• _PROBLEM DETAILS_: In the listing below, find each line that holds "btef" and list it.

• _INFORMATION GIVEN_:
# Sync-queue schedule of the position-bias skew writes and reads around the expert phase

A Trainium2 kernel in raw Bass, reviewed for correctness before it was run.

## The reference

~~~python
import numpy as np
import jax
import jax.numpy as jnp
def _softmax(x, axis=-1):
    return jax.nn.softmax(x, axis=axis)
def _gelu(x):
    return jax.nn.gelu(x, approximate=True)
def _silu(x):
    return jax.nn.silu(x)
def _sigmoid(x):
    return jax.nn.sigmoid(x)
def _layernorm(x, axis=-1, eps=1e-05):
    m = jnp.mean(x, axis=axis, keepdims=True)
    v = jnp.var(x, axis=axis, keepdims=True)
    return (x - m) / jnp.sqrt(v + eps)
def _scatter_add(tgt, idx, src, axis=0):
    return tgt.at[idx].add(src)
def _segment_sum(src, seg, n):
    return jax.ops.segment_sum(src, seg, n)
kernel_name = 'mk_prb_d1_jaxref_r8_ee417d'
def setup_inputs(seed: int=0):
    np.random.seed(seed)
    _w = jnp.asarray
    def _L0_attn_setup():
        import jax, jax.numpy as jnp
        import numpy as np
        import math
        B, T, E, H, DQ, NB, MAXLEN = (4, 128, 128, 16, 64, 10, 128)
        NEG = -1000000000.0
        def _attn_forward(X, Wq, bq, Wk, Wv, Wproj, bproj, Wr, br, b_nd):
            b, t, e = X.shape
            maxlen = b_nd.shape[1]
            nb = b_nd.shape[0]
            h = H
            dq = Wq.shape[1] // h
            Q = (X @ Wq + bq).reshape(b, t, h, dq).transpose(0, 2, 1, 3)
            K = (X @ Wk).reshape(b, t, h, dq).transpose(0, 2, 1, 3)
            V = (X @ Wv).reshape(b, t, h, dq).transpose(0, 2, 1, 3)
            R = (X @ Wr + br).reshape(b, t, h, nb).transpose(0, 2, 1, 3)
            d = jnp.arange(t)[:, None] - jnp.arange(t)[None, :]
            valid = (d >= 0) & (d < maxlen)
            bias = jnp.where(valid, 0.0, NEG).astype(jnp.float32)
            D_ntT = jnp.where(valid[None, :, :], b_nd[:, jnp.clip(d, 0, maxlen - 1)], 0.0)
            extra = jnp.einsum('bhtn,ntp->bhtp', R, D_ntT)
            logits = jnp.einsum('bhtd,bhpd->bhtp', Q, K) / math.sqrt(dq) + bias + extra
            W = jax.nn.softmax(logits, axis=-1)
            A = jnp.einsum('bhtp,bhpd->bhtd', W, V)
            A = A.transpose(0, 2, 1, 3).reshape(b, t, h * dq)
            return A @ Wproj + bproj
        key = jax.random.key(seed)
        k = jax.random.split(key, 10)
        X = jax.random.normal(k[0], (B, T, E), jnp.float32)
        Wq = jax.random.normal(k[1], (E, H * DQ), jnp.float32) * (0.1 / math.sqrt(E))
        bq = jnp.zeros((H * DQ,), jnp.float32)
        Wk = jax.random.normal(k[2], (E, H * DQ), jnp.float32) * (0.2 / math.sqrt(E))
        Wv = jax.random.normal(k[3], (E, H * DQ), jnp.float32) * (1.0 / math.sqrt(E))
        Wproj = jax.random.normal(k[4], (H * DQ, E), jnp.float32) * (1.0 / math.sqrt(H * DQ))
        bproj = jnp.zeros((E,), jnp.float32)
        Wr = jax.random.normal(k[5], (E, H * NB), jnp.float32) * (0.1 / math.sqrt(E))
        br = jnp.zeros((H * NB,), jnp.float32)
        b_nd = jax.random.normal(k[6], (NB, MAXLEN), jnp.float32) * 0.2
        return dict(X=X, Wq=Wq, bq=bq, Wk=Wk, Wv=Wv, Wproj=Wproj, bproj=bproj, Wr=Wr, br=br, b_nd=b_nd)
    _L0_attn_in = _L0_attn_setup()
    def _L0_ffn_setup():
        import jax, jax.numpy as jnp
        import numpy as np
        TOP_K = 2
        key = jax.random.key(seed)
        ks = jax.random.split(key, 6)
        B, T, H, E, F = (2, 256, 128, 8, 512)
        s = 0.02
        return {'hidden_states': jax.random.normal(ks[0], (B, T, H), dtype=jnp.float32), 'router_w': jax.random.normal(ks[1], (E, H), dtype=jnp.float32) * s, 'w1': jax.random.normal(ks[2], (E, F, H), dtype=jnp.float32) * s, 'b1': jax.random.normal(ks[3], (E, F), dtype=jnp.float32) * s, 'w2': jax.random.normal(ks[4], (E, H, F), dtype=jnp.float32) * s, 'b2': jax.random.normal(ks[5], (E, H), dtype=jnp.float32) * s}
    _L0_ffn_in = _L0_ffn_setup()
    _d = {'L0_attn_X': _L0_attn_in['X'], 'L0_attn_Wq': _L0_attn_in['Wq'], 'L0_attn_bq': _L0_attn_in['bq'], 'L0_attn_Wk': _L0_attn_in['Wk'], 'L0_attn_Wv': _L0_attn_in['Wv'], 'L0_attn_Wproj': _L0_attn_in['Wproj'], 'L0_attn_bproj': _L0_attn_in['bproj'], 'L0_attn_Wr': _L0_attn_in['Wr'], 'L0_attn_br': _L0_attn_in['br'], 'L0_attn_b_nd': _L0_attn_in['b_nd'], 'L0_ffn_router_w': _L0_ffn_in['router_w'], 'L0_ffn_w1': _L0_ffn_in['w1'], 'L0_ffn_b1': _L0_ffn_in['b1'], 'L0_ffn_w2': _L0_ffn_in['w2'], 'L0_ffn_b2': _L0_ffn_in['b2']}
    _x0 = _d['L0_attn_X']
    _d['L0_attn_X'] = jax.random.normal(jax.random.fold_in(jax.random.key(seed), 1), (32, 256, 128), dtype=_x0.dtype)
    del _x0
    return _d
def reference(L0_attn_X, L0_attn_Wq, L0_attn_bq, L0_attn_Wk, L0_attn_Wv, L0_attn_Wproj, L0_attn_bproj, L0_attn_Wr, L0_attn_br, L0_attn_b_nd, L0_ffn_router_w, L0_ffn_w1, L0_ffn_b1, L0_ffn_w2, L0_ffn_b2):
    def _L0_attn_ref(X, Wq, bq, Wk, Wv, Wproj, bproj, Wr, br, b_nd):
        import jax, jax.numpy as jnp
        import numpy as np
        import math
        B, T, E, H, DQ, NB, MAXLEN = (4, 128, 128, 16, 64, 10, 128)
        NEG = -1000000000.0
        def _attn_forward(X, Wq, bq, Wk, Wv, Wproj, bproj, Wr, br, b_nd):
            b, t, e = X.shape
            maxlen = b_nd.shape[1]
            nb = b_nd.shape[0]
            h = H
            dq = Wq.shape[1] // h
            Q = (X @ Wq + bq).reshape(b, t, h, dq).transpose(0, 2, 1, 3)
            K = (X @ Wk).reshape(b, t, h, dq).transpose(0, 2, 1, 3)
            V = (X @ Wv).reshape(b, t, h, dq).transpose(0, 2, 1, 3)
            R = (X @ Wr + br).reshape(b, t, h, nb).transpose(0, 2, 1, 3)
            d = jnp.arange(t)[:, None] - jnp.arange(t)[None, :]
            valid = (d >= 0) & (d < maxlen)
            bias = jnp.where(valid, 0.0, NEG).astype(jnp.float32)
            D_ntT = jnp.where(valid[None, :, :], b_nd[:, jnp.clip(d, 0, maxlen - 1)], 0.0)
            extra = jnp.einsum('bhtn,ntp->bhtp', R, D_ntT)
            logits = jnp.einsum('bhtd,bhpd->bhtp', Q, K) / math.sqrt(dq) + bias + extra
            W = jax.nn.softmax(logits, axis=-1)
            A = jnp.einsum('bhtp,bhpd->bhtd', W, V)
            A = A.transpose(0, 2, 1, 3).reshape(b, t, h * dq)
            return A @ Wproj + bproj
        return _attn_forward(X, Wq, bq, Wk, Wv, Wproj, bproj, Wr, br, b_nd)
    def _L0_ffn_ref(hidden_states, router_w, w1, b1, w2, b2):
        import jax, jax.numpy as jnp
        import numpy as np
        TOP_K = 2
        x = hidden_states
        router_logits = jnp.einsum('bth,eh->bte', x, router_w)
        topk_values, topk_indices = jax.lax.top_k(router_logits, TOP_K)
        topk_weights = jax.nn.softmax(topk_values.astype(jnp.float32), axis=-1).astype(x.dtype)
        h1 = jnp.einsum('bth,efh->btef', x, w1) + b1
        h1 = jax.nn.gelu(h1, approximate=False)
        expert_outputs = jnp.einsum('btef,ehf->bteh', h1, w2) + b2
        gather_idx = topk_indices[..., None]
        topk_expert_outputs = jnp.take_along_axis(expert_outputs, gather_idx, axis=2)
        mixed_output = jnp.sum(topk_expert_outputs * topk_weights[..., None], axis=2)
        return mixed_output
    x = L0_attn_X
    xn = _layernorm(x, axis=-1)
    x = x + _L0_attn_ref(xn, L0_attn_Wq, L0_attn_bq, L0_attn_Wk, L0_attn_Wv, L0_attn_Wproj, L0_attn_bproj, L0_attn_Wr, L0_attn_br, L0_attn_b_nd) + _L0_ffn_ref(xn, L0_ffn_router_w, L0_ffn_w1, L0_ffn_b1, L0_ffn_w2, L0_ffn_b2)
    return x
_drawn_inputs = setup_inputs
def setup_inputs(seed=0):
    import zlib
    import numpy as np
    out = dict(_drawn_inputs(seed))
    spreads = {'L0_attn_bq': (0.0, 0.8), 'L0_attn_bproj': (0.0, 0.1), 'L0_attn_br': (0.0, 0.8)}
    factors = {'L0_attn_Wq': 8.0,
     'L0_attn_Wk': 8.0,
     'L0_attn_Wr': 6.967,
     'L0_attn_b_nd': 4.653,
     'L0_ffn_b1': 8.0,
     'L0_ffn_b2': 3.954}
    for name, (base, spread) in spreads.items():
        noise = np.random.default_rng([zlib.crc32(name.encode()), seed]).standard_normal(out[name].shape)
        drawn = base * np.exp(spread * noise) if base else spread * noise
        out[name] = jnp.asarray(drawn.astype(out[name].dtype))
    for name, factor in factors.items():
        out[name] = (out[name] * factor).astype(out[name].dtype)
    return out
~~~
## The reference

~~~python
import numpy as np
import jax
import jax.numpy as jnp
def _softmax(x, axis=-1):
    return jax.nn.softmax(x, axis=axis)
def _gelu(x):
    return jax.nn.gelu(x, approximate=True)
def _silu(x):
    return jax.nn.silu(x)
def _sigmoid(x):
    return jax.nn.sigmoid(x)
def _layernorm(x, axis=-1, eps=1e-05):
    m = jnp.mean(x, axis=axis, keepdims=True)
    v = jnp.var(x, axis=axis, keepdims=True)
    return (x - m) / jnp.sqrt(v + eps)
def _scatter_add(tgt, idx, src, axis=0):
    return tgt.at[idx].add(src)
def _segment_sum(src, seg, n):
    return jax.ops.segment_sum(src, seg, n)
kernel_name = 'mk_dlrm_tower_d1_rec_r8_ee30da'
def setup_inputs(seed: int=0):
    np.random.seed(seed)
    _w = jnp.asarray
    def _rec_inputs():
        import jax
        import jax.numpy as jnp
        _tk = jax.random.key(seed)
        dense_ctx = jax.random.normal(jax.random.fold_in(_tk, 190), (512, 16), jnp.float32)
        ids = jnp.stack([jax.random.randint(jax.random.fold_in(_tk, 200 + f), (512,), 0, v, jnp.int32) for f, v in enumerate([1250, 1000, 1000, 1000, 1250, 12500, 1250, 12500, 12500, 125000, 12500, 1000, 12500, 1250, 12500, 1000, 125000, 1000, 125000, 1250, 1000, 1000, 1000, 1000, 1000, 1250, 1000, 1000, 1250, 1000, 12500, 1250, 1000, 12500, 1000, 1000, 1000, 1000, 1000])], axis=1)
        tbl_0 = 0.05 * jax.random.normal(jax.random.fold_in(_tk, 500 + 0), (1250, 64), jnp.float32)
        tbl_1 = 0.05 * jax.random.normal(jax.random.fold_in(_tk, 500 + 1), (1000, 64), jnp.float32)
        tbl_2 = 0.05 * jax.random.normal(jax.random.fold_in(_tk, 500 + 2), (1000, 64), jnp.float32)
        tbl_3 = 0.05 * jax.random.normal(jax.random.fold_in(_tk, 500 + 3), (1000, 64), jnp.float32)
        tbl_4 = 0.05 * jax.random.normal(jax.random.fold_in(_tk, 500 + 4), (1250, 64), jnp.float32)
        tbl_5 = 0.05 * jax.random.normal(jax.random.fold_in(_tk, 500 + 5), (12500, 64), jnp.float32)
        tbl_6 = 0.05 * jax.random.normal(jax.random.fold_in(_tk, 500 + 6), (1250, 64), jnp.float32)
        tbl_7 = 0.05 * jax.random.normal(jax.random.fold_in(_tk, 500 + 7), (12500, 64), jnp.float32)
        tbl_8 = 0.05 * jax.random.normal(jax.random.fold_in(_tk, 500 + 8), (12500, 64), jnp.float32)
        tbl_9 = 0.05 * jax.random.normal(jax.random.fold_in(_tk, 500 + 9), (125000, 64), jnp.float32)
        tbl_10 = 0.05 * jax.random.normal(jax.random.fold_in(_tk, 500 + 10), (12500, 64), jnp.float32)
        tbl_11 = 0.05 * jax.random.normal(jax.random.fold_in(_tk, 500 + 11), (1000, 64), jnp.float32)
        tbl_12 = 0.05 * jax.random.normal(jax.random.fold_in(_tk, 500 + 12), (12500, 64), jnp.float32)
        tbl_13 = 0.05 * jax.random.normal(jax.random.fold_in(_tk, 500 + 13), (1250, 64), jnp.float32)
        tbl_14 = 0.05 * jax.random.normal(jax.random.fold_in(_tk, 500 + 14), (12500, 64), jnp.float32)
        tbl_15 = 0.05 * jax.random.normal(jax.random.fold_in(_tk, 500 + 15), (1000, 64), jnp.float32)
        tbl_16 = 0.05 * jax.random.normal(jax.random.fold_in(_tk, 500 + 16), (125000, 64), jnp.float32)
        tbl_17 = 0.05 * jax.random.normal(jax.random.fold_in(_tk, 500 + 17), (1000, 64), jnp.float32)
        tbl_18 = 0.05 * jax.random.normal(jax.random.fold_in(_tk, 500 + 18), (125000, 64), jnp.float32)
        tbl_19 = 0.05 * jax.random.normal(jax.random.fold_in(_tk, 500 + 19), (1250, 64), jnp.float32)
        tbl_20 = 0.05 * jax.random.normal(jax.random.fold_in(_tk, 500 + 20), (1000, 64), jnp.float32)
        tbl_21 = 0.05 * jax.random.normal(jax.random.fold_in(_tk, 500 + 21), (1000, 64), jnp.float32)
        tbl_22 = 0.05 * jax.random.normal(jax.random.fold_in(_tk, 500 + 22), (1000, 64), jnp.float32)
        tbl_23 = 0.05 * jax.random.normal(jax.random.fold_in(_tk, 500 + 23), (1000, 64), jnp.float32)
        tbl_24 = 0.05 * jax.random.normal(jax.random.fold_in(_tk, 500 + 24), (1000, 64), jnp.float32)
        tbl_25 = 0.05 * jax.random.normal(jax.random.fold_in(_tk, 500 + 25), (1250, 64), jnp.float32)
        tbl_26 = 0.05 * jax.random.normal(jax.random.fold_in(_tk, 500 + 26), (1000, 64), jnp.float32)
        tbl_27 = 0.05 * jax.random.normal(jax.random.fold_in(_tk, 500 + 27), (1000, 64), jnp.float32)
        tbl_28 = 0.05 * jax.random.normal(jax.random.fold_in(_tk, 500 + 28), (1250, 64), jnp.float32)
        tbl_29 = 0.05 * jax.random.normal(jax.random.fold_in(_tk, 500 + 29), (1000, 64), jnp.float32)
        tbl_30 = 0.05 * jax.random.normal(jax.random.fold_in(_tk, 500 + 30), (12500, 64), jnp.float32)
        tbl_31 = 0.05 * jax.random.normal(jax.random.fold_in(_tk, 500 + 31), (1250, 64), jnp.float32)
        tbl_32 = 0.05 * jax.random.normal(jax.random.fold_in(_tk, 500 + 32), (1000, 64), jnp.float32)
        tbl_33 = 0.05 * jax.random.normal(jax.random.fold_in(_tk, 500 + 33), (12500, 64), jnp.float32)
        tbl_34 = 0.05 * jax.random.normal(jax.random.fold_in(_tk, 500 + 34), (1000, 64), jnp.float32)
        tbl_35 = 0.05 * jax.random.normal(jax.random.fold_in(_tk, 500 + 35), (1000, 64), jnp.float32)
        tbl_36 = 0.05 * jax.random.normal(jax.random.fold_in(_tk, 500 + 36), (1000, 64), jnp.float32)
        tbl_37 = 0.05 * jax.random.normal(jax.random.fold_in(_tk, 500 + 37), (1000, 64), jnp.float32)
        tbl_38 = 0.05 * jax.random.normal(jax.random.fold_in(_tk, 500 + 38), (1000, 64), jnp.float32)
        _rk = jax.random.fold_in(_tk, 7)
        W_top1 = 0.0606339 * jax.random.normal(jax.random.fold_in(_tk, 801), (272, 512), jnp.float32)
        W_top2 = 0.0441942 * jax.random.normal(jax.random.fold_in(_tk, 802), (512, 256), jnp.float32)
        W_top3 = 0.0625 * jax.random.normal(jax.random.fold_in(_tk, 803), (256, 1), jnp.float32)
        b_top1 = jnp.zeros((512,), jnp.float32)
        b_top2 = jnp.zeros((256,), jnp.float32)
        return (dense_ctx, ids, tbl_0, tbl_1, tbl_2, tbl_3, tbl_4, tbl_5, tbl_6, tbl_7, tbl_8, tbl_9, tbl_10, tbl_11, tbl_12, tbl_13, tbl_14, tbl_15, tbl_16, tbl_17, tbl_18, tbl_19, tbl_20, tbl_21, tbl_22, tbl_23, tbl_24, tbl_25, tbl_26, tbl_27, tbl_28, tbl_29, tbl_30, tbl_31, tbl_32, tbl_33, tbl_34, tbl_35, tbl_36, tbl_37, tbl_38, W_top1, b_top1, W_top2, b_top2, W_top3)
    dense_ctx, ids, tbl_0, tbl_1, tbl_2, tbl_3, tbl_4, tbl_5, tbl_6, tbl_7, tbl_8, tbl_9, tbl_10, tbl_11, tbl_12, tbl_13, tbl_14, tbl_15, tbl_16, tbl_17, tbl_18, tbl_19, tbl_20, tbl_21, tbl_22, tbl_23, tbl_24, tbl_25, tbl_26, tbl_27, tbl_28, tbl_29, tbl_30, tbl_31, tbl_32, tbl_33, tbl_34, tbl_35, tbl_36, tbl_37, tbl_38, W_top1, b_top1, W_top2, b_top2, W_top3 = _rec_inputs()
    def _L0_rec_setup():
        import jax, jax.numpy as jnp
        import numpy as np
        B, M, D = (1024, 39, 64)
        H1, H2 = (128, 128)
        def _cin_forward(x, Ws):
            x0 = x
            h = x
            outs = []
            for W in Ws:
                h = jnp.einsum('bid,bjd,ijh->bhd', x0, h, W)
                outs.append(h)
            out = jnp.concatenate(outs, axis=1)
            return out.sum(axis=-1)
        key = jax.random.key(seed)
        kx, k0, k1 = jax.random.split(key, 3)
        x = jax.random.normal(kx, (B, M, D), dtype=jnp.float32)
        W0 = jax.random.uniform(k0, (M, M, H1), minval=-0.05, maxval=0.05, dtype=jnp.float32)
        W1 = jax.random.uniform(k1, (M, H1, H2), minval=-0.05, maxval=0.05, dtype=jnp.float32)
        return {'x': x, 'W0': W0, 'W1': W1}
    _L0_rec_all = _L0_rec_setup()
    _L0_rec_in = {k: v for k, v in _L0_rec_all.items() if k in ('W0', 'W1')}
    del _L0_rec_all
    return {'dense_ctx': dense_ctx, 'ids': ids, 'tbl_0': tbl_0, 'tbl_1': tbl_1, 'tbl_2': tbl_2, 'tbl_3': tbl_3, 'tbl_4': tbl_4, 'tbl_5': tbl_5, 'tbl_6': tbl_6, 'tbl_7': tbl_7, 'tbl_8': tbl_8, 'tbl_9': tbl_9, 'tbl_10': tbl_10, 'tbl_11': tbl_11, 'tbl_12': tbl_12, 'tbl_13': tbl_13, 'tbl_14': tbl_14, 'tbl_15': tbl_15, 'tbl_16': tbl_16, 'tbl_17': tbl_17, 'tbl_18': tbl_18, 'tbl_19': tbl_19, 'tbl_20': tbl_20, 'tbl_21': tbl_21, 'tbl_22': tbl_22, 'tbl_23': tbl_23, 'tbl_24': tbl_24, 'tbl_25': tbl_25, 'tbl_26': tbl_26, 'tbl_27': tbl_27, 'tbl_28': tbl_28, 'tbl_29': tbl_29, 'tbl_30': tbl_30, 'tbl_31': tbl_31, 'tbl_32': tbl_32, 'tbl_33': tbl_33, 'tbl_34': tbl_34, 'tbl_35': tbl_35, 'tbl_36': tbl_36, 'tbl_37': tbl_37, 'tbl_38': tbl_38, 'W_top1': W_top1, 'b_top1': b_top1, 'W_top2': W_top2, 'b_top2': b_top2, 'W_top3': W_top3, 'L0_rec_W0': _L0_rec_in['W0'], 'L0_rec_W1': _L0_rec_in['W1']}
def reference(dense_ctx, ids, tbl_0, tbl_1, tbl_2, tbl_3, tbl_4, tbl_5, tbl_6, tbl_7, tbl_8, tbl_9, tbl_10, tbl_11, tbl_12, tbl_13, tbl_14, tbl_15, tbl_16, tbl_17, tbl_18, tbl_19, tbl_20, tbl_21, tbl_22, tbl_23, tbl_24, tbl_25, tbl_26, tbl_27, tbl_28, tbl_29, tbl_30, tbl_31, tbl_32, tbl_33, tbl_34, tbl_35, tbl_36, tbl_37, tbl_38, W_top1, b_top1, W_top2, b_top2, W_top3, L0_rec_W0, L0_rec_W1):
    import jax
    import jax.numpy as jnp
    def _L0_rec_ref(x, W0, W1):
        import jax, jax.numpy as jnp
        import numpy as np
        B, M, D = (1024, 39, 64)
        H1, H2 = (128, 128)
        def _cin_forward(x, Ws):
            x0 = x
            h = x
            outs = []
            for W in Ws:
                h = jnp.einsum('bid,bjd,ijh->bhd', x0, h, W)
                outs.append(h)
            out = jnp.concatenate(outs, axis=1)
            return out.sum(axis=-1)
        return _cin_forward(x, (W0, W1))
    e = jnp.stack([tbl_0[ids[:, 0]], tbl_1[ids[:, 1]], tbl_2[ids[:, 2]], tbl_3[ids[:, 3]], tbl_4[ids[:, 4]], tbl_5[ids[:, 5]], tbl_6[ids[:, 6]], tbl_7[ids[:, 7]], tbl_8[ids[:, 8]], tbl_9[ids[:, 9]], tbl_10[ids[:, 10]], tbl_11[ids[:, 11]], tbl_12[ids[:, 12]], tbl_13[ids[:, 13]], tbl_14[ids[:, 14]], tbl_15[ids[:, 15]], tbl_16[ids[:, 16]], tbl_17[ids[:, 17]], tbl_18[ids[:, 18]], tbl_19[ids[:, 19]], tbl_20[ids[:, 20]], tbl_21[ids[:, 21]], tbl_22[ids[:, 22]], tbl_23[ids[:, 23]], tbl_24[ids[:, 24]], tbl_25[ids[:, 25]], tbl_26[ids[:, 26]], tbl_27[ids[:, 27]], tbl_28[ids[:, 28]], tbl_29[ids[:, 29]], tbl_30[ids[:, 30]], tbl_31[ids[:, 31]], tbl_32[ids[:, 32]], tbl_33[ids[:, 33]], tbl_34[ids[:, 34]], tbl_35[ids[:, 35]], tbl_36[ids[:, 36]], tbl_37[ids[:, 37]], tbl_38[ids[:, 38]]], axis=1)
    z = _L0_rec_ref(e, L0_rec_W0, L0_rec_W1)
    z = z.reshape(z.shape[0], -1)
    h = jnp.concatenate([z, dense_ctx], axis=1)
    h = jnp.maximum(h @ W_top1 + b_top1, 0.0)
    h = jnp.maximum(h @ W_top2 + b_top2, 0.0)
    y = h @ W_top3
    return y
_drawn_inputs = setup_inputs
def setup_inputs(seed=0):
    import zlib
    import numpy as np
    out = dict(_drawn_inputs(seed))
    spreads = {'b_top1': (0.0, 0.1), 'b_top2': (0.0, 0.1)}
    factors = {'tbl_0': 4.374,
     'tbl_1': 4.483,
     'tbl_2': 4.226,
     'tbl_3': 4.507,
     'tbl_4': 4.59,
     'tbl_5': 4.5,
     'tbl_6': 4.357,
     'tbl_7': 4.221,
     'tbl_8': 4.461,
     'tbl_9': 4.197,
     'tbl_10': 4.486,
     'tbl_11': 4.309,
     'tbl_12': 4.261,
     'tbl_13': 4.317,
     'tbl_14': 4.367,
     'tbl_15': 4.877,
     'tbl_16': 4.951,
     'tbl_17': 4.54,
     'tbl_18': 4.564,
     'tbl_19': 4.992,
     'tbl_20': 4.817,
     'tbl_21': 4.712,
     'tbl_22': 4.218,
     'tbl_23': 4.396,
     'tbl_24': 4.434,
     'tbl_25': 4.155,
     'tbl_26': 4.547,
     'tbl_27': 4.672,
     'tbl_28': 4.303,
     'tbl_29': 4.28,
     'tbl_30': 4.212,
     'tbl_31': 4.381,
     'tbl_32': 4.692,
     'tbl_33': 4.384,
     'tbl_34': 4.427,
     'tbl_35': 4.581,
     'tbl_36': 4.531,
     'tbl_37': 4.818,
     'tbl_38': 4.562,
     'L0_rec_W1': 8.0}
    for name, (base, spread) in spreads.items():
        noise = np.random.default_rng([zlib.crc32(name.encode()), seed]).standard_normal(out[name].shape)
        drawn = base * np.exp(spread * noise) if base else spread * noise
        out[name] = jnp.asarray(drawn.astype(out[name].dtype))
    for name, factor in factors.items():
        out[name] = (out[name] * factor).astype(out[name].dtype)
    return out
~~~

• _RESPONSE TO THIS EXERCISE_:
        h1 = jnp.einsum('bth,efh->btef', x, w1) + b1
        expert_outputs = jnp.einsum('btef,ehf->bteh', h1, w2) + b2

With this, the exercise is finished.